[Extracted records]
"""
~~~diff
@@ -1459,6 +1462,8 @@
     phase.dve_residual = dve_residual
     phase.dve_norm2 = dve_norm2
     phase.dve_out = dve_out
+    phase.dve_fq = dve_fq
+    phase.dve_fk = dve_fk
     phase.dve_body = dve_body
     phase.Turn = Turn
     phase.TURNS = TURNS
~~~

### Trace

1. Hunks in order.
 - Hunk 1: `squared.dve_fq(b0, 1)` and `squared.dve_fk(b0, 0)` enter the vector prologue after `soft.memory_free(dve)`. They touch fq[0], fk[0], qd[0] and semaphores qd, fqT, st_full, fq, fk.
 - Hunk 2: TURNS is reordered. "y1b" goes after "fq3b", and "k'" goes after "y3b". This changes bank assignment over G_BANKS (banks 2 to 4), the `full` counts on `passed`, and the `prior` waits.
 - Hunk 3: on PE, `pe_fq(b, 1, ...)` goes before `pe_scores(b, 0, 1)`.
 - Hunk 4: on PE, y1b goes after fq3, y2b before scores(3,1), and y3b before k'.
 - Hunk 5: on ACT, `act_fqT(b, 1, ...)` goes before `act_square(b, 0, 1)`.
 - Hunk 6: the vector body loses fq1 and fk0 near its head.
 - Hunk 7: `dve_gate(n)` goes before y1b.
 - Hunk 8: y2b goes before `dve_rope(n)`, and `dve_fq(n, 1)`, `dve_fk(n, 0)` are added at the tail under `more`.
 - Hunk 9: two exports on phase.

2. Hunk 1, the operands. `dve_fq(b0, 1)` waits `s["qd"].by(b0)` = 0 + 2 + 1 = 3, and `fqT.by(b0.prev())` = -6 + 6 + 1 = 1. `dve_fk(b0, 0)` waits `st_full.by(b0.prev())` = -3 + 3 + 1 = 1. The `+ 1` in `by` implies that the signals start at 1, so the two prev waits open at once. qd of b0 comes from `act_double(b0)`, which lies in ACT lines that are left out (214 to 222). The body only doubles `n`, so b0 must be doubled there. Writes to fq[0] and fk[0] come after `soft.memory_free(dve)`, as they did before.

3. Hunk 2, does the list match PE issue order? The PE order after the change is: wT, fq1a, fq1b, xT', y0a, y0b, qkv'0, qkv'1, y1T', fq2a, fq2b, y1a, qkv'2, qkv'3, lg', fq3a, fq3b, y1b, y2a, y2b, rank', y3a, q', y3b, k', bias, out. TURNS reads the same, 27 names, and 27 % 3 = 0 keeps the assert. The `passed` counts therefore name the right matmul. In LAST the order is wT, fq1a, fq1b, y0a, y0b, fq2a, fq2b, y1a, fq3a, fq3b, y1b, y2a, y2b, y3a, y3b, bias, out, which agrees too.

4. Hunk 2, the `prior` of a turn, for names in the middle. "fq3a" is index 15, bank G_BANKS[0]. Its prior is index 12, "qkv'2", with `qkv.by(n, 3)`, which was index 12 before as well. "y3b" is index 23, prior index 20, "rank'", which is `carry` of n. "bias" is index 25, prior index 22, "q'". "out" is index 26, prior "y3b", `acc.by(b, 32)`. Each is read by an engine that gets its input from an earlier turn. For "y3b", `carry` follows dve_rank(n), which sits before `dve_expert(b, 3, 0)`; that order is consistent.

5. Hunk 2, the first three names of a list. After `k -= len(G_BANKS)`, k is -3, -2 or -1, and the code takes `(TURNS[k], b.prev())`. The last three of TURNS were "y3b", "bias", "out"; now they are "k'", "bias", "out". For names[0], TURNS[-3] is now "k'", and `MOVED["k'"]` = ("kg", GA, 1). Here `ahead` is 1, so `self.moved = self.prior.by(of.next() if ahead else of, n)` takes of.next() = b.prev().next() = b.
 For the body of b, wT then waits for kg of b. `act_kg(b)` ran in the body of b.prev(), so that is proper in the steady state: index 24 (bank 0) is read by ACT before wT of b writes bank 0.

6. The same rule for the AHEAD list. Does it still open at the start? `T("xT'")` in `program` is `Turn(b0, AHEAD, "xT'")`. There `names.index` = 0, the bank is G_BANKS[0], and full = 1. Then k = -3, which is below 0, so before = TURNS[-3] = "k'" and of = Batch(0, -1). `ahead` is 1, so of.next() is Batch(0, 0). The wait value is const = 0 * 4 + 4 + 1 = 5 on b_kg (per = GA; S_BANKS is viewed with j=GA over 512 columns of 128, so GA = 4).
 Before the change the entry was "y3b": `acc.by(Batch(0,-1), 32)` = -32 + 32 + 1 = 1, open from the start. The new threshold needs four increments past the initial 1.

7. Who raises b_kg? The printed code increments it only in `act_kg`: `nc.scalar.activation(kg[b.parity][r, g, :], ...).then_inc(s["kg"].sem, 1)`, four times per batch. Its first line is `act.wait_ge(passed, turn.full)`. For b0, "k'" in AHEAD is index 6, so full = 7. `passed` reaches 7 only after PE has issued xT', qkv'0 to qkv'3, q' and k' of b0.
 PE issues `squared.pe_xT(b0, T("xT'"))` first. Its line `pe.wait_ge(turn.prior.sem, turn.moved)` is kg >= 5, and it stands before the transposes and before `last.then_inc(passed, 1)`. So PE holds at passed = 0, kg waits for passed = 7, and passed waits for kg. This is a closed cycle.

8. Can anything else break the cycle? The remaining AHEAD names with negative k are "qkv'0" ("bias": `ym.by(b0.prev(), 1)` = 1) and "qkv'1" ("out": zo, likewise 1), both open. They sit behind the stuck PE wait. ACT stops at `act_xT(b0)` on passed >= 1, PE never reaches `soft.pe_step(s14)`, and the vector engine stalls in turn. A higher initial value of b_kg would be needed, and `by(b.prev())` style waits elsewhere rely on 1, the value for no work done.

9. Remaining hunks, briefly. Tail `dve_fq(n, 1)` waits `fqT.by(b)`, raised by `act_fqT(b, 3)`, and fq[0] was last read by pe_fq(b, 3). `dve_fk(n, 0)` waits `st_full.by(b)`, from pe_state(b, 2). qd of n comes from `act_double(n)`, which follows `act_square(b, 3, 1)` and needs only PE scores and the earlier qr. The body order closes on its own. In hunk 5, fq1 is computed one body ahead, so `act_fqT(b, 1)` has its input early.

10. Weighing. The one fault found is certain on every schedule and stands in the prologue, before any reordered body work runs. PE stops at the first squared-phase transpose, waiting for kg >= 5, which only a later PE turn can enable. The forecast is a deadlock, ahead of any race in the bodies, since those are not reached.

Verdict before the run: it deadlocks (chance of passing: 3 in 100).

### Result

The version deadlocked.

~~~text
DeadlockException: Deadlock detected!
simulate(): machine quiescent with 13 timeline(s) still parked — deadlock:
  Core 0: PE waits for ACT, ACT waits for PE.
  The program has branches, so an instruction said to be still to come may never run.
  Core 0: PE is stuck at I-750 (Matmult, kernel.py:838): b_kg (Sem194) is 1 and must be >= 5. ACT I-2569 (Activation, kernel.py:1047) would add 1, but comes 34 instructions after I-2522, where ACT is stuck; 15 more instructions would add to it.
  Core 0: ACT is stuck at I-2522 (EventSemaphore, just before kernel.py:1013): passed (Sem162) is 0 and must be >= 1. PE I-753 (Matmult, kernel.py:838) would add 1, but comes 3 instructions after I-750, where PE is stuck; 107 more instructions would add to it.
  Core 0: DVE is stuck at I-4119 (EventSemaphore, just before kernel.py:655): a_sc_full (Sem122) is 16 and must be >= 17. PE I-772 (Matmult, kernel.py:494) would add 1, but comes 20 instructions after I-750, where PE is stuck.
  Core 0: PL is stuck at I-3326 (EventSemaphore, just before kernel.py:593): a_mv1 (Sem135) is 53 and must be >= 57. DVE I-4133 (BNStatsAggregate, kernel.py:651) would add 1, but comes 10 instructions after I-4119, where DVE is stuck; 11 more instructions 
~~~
"""
### About this task
Looking back over the data above, restate word for word the lines that begin at the line with "5. Hunk 2, the" and end at the line with "Before the change", inclusive.

### Exercise result
5. Hunk 2, the first three names of a list. After `k -= len(G_BANKS)`, k is -3, -2 or -1, and the code takes `(TURNS[k], b.prev())`. The last three of TURNS were "y3b", "bias", "out"; now they are "k'", "bias", "out". For names[0], TURNS[-3] is now "k'", and `MOVED["k'"]` = ("kg", GA, 1). Here `ahead` is 1, so `self.moved = self.prior.by(of.next() if ahead else of, n)` takes of.next() = b.prev().next() = b.
 For the body of b, wT then waits for kg of b. `act_kg(b)` ran in the body of b.prev(), so that is proper in the steady state: index 24 (bank 0) is read by ACT before wT of b writes bank 0.

6. The same rule for the AHEAD list. Does it still open at the start? `T("xT'")` in `program` is `Turn(b0, AHEAD, "xT'")`. There `names.index` = 0, the bank is G_BANKS[0], and full = 1. Then k = -3, which is below 0, so before = TURNS[-3] = "k'" and of = Batch(0, -1). `ahead` is 1, so of.next() is Batch(0, 0). The wait value is const = 0 * 4 + 4 + 1 = 5 on b_kg (per = GA; S_BANKS is viewed with j=GA over 512 columns of 128, so GA = 4).
 Before the change the entry was "y3b": `acc.by(Batch(0,-1), 32)` = -32 + 32 + 1 = 1, open from the start. The new threshold needs four increments past the initial 1.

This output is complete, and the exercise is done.